» **Your instructions**: Only the number is needed: how many lines of the records include "check"?

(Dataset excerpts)
'''
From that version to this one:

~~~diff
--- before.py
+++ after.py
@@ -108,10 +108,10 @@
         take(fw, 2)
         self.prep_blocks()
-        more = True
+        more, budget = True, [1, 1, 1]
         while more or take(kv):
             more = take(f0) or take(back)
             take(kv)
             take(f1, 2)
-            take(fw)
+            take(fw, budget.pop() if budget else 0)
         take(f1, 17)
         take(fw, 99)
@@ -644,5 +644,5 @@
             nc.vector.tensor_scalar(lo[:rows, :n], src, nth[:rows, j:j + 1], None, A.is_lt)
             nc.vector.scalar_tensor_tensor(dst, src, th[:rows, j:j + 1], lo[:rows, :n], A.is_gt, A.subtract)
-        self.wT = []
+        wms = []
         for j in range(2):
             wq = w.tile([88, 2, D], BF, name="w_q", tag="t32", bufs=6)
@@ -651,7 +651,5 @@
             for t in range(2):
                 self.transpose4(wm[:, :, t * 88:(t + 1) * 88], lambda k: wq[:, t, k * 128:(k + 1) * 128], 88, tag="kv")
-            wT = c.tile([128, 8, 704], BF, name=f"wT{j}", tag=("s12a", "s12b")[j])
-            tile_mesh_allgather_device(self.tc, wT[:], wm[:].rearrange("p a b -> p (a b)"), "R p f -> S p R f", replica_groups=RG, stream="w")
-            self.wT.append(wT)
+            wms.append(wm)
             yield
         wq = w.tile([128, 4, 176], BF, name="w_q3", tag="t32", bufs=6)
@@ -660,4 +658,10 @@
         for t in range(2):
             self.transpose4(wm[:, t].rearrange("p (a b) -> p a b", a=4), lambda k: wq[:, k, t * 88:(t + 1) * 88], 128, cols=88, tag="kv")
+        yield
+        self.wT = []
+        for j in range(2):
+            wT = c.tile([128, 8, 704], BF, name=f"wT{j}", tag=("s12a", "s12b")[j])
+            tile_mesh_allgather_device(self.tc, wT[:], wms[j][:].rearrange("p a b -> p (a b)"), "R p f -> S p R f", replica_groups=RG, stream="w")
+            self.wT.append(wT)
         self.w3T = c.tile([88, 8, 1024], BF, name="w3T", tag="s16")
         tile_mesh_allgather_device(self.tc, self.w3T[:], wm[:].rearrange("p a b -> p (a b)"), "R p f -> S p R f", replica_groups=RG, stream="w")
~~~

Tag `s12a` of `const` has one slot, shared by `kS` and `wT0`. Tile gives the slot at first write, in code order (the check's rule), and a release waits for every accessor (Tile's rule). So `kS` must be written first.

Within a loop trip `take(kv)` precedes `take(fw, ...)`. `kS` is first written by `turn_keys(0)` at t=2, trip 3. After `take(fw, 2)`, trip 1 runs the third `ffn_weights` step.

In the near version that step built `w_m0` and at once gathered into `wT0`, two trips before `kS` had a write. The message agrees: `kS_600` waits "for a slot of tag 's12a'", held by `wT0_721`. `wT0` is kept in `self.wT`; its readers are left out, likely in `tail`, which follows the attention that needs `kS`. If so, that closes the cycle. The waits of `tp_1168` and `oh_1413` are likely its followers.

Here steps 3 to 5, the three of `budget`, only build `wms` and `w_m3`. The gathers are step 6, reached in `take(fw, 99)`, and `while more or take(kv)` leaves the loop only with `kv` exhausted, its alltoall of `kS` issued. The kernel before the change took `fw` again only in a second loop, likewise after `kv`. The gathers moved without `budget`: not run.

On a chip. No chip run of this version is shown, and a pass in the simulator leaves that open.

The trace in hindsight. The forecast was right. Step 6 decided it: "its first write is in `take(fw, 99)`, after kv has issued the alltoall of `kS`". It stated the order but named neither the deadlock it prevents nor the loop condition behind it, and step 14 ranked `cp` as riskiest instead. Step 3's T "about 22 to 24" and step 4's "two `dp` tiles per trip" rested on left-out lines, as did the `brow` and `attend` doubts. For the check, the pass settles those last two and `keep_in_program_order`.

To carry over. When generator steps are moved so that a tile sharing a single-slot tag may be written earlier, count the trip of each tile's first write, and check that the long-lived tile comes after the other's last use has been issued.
'''
» **Response for this exercise**: 3